(RECORD SET begins)

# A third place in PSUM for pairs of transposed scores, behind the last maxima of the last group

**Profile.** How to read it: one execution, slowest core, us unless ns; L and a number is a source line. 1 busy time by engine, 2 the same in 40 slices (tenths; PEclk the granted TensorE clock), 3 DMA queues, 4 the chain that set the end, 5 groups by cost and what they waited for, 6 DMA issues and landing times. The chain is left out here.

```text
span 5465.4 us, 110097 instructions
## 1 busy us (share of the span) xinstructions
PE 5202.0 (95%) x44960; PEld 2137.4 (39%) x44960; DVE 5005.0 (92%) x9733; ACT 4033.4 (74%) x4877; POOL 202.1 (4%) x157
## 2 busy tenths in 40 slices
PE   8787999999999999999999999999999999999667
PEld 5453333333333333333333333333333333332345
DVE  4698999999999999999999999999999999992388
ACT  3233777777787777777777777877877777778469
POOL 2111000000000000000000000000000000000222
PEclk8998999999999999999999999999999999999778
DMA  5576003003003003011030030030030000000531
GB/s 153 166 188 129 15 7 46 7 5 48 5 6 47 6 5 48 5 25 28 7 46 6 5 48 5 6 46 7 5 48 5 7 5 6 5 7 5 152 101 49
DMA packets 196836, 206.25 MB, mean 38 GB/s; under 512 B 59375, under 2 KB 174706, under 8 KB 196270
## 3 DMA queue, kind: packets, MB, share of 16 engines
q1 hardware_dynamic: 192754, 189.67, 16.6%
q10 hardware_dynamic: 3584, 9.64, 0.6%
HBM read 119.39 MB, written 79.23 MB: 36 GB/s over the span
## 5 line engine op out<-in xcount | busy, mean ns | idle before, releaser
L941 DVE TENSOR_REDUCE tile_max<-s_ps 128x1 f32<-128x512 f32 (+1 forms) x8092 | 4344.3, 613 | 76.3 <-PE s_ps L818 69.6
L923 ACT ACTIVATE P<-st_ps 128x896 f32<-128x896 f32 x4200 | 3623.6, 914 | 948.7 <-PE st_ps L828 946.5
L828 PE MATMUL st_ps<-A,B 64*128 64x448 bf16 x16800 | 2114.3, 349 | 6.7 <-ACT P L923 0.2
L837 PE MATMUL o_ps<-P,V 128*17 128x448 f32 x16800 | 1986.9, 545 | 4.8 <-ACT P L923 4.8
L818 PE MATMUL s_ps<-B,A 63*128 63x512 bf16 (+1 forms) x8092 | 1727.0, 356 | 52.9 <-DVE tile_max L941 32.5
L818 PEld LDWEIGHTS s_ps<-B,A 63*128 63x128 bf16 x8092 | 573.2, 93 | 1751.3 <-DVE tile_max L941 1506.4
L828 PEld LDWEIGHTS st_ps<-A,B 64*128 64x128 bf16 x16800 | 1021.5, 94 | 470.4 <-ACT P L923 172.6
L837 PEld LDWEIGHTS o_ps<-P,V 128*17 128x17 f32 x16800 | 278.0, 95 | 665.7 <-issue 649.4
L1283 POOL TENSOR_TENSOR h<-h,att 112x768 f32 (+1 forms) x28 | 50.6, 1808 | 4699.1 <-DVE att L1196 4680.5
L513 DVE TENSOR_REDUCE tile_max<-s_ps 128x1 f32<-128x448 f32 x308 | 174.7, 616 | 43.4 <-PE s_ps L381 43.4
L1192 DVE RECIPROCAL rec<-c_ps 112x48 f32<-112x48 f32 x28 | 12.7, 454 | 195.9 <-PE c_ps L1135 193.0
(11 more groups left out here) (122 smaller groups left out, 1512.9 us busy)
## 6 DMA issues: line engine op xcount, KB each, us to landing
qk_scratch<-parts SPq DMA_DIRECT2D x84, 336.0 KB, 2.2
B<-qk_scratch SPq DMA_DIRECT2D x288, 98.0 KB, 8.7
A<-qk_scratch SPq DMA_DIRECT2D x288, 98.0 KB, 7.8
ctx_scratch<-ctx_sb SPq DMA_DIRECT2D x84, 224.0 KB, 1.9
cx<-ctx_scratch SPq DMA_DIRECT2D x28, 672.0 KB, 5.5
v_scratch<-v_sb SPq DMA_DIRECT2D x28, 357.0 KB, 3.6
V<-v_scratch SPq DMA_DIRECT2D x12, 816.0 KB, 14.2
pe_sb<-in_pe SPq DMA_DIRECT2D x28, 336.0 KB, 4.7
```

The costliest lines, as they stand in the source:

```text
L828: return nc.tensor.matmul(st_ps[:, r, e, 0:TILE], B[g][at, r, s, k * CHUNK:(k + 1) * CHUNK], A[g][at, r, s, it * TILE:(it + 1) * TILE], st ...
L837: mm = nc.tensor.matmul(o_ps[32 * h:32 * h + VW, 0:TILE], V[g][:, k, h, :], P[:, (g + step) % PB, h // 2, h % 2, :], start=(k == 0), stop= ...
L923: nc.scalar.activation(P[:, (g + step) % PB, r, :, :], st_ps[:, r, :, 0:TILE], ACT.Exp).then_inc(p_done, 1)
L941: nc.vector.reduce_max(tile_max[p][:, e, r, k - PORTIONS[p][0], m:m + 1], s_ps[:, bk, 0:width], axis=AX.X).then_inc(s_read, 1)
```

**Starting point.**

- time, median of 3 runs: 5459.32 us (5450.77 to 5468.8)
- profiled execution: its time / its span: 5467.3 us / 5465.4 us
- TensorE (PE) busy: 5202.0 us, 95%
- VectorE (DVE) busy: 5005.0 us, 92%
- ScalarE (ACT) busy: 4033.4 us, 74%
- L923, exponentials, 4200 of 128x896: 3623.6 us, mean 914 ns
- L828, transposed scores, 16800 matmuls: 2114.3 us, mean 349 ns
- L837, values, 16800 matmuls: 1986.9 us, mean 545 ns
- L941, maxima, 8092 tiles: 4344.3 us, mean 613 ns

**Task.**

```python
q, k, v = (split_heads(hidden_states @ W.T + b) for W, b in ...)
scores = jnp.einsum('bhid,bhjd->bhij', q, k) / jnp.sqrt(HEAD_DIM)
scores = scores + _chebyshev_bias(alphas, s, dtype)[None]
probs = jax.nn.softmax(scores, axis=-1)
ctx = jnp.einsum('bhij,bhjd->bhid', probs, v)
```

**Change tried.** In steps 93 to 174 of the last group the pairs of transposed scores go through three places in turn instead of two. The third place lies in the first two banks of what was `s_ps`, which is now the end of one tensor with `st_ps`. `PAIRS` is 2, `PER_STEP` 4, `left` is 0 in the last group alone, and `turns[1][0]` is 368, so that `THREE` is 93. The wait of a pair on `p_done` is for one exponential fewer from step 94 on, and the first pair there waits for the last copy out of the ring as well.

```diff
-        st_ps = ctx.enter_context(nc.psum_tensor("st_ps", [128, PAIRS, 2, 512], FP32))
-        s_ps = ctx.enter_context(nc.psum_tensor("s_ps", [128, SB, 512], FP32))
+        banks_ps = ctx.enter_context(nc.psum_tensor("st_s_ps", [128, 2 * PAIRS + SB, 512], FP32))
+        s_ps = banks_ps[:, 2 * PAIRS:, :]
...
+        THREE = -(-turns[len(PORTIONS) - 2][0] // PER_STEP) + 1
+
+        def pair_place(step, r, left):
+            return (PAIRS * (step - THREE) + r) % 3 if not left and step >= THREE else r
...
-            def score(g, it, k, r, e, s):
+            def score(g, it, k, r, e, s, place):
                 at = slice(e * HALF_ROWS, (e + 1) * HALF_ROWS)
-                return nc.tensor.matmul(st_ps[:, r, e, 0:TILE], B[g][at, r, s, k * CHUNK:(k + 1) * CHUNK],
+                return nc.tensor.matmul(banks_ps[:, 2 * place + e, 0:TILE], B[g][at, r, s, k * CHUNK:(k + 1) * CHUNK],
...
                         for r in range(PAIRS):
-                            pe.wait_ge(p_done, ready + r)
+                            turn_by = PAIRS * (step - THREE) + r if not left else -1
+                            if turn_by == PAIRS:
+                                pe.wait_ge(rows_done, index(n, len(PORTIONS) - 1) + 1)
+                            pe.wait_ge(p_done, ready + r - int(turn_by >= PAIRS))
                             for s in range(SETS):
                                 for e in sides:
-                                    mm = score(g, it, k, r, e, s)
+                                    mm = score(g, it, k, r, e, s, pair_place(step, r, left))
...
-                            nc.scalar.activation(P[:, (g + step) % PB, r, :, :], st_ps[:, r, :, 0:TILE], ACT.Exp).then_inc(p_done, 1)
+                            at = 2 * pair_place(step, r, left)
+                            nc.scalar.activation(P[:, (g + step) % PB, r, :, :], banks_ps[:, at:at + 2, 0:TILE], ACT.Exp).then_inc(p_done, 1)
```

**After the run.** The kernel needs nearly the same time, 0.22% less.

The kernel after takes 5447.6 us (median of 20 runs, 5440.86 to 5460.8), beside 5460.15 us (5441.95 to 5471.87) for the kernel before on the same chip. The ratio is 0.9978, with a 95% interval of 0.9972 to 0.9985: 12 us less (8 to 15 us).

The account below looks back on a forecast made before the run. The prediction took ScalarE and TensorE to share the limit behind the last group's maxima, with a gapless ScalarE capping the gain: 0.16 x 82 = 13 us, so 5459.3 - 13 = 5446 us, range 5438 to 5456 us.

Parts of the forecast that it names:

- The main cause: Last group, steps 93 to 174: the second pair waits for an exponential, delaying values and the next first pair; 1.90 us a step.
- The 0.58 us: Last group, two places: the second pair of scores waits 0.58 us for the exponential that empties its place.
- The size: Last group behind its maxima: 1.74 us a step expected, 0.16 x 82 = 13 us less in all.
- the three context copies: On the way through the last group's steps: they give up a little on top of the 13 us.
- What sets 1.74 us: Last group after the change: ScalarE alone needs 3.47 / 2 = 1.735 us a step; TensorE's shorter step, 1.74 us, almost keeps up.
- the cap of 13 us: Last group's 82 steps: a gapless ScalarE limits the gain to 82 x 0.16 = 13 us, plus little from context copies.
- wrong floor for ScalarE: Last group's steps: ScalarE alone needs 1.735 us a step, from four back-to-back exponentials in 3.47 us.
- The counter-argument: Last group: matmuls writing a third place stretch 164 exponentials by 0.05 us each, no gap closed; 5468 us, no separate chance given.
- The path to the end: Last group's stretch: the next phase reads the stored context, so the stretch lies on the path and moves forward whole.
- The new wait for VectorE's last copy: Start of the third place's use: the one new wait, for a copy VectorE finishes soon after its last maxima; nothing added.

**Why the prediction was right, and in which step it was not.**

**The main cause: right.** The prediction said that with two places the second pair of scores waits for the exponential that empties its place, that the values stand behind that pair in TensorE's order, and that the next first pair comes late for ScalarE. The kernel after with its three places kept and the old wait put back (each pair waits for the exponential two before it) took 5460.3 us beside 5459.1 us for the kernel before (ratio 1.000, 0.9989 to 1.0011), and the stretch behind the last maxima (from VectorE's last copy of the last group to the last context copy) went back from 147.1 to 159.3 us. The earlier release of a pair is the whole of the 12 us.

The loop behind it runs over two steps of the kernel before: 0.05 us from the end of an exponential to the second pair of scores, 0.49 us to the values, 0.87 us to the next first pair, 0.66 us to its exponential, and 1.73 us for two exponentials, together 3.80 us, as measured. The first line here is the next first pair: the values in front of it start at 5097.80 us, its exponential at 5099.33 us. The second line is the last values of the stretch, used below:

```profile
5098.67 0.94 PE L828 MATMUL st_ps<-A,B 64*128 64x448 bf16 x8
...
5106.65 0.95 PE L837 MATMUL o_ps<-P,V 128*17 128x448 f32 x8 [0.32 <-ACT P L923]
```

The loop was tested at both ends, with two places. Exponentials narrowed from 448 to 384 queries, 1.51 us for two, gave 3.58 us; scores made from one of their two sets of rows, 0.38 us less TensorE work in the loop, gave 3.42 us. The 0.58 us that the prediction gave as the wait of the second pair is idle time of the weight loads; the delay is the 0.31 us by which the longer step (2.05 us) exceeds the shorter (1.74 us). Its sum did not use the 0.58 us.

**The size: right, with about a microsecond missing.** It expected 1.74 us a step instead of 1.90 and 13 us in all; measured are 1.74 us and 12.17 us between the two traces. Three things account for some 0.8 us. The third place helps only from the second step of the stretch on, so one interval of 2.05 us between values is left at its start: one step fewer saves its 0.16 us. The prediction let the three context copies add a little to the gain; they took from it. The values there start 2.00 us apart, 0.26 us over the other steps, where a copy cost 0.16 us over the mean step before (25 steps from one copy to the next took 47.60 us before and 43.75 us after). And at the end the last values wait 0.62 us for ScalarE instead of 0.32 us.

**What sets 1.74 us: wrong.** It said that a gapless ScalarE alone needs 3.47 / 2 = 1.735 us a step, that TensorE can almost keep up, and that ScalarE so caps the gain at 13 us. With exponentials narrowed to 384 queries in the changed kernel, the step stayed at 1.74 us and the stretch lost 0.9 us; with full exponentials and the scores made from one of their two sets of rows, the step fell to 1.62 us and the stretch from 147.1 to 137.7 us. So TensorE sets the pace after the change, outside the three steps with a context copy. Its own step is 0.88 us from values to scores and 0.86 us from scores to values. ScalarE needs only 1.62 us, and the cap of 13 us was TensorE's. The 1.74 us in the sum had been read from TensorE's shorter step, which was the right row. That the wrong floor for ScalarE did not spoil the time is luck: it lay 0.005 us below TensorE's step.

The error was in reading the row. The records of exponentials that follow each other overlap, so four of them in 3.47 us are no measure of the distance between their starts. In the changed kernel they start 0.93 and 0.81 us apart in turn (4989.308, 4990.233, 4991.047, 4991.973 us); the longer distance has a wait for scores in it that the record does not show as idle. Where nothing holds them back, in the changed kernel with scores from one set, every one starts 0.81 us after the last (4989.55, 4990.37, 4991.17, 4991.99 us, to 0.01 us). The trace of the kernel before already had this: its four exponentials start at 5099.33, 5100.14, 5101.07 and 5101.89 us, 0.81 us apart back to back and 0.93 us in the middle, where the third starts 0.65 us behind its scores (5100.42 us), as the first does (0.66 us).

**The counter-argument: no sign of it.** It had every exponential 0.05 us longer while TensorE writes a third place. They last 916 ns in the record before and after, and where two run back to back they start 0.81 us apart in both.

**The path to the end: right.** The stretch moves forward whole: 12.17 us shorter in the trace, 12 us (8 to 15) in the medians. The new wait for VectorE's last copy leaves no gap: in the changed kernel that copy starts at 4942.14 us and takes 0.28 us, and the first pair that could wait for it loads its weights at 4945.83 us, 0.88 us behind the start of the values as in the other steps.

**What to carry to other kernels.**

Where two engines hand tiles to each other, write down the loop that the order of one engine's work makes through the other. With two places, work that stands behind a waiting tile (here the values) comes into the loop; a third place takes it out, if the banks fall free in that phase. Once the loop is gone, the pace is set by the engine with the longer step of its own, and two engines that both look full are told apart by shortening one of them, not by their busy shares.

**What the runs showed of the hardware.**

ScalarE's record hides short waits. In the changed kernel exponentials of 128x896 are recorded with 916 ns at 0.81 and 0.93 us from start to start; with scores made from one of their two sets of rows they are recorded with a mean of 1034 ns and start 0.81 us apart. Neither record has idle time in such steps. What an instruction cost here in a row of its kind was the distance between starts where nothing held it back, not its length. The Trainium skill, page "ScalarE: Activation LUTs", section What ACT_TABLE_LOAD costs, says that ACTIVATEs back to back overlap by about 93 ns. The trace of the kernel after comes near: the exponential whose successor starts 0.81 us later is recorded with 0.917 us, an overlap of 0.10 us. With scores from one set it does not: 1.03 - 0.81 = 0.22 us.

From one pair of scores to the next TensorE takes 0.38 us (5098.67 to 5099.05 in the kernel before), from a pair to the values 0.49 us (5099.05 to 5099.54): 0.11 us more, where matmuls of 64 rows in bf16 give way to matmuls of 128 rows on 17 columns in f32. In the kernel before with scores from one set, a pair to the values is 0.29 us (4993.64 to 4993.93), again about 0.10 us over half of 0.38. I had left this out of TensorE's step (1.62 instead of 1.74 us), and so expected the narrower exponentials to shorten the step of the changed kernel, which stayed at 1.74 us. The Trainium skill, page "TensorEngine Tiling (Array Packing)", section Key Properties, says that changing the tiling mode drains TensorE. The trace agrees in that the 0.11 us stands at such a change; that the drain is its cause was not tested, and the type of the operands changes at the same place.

(RECORD SET ends)

Lines that contain "einsum" are the result; find them in the entries above and copy each one.

> _OUTPUT FOR THIS TASK_:
scores = jnp.einsum('bhid,bhjd->bhij', q, k) / jnp.sqrt(HEAD_DIM)
ctx = jnp.einsum('bhij,bhjd->bhid', probs, v)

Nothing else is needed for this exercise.